Konu adliyelik olmuştu.
Gittiğimizde babanın ağzı burdu, kandı.
Hangi dönemler. Üniversitelerde başörtüsü yasağının kaldırılmasına yönelik mecliste yasal düzenleme kabul edilmiş, CHP’nin konuyu Anayasa Mahkemesi’ne taşıdığı o hararetli yıllar.
Ortalık bir anda gerilmişti.
Üniversitelerde bir bölüm başörtülü öğrencileri alıyordu, kimileri almıyordu.
OMÜ almıyordu.
2000 yılında rektör olan ve 2008 yılına kadar rektör kalan Prof. Dr. Ferit Bernay’ın tavrı netti. Alınmayacak.
Üniversitede sürekli olaylar oluyordu.
Rektör Bernay, 2008 ve yakın yıllarında türbanlı öğrencilerin kampüs içerisine alınmaması için Ankara’da tartışmaların artığı günlerde birçok kez bizzat kendi ana fakültelerin bulunduğu kapının önünde bekliyordu.
Ne için, aksaklık olmasın türbanlı öğrenciler içeri girmesin diye.
Bir Rektör yani, kapıda bekliyordu. Orada çok röportaj yapmıştık.
Geçmişten bu yana ve o dönem kontroller iyice sıkıydı.

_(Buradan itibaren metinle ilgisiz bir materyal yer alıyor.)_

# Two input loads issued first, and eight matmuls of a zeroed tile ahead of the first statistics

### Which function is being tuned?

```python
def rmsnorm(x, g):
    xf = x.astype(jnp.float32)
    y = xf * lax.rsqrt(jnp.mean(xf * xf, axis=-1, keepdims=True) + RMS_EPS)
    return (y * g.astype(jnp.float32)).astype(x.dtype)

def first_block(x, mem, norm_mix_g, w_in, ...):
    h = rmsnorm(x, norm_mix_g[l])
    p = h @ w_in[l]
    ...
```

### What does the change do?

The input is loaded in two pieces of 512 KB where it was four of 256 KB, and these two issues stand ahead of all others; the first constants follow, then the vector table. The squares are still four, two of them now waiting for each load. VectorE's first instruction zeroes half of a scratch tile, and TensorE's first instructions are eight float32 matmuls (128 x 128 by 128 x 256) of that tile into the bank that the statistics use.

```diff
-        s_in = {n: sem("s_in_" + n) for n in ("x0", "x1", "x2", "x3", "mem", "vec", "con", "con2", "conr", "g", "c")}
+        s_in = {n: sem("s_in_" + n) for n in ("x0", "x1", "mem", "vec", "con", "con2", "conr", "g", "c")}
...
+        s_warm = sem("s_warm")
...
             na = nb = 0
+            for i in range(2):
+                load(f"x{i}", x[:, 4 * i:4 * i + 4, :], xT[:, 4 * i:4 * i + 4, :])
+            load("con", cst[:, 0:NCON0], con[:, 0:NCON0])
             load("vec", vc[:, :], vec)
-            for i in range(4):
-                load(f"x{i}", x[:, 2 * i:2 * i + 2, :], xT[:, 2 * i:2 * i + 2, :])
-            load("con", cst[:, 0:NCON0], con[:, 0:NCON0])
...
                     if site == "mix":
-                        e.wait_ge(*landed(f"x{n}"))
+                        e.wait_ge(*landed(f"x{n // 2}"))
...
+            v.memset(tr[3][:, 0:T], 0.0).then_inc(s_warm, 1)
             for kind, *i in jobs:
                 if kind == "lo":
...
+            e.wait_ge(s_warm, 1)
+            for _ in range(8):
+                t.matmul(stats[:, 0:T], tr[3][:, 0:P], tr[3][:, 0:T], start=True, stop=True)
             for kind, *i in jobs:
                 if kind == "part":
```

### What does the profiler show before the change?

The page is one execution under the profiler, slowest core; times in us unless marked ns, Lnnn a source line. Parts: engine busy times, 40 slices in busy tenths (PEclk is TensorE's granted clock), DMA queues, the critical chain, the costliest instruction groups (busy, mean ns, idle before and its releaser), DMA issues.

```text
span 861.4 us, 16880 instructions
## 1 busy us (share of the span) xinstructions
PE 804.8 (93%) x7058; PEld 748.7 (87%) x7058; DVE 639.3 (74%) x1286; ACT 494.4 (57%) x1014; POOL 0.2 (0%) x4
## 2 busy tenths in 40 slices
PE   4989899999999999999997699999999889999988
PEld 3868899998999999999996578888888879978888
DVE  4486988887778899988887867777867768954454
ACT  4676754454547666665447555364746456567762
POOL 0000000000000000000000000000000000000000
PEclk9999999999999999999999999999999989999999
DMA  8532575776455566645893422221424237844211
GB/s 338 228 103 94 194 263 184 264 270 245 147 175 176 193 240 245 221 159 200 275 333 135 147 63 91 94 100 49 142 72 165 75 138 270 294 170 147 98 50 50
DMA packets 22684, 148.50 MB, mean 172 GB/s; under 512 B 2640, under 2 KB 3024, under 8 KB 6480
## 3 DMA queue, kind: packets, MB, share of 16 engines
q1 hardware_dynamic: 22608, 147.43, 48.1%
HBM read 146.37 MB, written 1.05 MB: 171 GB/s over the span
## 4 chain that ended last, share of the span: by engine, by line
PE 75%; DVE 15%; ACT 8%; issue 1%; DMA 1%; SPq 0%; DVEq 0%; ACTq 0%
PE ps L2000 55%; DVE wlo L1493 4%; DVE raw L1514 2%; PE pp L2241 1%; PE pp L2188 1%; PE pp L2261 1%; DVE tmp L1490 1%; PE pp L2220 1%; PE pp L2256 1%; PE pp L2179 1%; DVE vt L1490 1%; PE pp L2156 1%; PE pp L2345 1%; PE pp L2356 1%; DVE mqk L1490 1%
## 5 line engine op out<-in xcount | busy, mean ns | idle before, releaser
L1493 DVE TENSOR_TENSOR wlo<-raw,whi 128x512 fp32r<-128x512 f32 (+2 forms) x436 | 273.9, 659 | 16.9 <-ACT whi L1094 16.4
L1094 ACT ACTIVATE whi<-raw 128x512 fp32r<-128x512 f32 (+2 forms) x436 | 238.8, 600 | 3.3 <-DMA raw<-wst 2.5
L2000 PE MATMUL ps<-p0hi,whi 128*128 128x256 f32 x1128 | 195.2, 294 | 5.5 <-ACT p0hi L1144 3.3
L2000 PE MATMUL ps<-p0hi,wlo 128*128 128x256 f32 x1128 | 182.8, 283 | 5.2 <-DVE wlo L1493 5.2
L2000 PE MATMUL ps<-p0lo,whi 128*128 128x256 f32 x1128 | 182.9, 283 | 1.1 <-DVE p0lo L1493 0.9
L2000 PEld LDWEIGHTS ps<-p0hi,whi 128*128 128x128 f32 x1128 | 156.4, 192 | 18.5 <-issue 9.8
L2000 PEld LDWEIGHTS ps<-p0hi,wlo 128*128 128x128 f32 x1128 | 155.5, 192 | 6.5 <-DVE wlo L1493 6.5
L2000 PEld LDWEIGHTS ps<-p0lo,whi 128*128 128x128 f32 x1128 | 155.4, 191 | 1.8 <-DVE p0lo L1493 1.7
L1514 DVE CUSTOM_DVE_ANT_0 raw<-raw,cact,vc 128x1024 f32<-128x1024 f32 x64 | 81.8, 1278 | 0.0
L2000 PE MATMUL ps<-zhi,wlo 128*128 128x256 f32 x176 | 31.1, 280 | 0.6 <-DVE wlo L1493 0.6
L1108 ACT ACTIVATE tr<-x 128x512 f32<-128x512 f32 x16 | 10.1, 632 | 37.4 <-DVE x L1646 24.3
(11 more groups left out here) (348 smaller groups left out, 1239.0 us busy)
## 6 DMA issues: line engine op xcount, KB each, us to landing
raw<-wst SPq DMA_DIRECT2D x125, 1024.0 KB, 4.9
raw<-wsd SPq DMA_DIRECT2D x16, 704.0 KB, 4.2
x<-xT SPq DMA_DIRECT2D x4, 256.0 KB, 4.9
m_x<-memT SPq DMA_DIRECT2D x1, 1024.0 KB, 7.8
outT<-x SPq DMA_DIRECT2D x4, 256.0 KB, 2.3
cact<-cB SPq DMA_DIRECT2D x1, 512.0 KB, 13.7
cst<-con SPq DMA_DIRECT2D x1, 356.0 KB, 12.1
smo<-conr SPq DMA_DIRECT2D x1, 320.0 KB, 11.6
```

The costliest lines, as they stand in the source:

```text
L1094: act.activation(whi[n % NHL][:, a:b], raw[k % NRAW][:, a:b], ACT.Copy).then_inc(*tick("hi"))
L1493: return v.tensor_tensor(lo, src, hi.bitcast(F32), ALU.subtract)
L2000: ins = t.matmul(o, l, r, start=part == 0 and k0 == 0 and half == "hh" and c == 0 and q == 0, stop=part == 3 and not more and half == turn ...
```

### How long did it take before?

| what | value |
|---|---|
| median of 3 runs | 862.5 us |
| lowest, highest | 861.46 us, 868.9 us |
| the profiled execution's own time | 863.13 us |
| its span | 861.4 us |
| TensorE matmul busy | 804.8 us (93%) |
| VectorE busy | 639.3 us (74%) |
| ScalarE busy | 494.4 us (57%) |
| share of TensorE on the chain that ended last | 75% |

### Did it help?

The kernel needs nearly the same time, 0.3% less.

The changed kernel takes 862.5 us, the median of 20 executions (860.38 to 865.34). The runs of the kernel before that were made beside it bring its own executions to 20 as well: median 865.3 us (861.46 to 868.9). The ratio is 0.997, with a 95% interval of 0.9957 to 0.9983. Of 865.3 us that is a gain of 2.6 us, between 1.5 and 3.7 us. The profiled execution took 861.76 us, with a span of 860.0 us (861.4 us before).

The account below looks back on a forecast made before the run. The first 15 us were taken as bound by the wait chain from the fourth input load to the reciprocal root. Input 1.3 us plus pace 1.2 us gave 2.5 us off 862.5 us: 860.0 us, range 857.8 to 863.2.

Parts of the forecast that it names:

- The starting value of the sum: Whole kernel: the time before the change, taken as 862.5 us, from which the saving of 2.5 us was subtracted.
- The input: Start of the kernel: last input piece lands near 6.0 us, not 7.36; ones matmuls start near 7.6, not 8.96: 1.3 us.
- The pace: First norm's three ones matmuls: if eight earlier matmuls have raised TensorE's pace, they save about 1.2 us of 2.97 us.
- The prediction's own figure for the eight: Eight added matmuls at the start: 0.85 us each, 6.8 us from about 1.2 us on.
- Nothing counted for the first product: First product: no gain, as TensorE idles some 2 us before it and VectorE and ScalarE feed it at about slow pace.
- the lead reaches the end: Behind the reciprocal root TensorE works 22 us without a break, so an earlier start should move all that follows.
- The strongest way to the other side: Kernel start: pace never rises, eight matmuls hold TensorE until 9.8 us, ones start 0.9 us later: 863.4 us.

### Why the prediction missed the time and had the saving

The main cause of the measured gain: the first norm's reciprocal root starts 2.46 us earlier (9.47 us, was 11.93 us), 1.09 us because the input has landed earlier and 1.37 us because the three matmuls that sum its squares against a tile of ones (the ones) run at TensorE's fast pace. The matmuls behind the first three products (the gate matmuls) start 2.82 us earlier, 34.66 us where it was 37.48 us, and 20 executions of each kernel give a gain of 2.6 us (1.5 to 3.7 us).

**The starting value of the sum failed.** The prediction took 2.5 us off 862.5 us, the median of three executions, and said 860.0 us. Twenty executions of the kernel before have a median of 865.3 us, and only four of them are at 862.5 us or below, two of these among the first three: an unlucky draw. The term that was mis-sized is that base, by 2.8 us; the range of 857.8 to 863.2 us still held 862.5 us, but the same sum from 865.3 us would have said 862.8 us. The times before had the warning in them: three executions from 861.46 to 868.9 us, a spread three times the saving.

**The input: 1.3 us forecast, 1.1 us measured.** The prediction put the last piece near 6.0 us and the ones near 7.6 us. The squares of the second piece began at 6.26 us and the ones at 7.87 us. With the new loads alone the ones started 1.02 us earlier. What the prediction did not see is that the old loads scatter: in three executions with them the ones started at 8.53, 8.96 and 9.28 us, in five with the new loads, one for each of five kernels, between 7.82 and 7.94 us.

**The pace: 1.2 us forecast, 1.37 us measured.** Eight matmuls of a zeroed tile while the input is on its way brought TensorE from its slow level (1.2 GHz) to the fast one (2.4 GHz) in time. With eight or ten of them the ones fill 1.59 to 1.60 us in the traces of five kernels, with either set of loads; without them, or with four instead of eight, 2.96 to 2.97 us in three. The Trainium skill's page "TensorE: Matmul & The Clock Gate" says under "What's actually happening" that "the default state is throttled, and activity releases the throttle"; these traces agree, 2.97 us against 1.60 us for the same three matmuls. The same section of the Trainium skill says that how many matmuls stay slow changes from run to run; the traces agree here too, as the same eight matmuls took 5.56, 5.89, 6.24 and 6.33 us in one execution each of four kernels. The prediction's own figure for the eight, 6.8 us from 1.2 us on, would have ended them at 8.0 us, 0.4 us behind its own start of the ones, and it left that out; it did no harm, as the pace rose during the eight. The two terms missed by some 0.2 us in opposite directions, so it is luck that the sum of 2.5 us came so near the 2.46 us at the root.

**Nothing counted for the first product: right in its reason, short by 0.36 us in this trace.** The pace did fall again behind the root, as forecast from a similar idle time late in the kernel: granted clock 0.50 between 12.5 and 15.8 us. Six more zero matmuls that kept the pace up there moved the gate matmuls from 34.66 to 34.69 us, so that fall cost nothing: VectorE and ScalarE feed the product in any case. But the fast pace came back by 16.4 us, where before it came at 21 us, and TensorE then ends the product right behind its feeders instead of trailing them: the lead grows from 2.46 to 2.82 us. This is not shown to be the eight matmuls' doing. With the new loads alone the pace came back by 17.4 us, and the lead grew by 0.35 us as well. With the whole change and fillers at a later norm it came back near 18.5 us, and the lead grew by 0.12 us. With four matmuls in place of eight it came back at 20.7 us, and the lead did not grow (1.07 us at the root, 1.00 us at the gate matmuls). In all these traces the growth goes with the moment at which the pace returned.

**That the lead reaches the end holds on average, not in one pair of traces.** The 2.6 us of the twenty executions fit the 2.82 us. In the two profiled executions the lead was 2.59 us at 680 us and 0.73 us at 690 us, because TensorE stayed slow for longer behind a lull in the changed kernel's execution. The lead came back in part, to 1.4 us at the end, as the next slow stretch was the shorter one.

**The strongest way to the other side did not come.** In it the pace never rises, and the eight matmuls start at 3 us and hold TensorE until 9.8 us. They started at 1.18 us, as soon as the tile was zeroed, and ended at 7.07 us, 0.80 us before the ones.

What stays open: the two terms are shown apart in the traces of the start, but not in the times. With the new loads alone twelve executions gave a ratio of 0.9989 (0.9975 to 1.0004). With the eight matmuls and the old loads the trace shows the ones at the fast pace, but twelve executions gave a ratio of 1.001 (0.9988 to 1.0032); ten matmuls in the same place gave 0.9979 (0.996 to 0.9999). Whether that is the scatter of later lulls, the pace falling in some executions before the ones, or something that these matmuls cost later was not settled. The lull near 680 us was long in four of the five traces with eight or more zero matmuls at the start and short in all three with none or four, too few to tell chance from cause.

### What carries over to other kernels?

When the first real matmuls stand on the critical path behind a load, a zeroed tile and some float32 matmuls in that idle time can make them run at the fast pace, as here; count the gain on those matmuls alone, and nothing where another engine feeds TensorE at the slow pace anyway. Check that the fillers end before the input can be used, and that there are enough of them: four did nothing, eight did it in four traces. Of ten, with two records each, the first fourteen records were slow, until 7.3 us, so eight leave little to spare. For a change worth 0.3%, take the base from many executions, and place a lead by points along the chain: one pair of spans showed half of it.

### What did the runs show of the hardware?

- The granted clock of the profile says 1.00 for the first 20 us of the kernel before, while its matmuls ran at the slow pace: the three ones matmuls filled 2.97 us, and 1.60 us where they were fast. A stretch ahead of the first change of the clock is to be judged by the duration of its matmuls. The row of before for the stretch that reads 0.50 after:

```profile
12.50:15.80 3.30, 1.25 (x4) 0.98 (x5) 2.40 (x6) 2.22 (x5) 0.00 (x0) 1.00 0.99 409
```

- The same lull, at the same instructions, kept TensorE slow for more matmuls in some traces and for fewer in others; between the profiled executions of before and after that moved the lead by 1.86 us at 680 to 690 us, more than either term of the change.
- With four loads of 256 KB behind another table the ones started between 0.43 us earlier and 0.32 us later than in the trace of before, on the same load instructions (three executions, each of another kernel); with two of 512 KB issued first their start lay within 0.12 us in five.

Güvenlik görevlileri ana kapı girişinde otobüs ve dolmuşları durdurup kontrol yapıyordu. Gördükleri başörtülü kızları parmaklarıyla gösterip “Sen sen sen’ başınızı açın, yoksa inin” tavırları içindeydi. Durum netti ya açacaksın, ya gideceksin.
Bir güvenlik müdürü vardı, hepsinden sorumlu aman Allahım maşallah öyle bir cengaverdi ki, dört gözle türbanlı kızları arıyordu. Her halde onu da başmüdür yapmışlar sanırım.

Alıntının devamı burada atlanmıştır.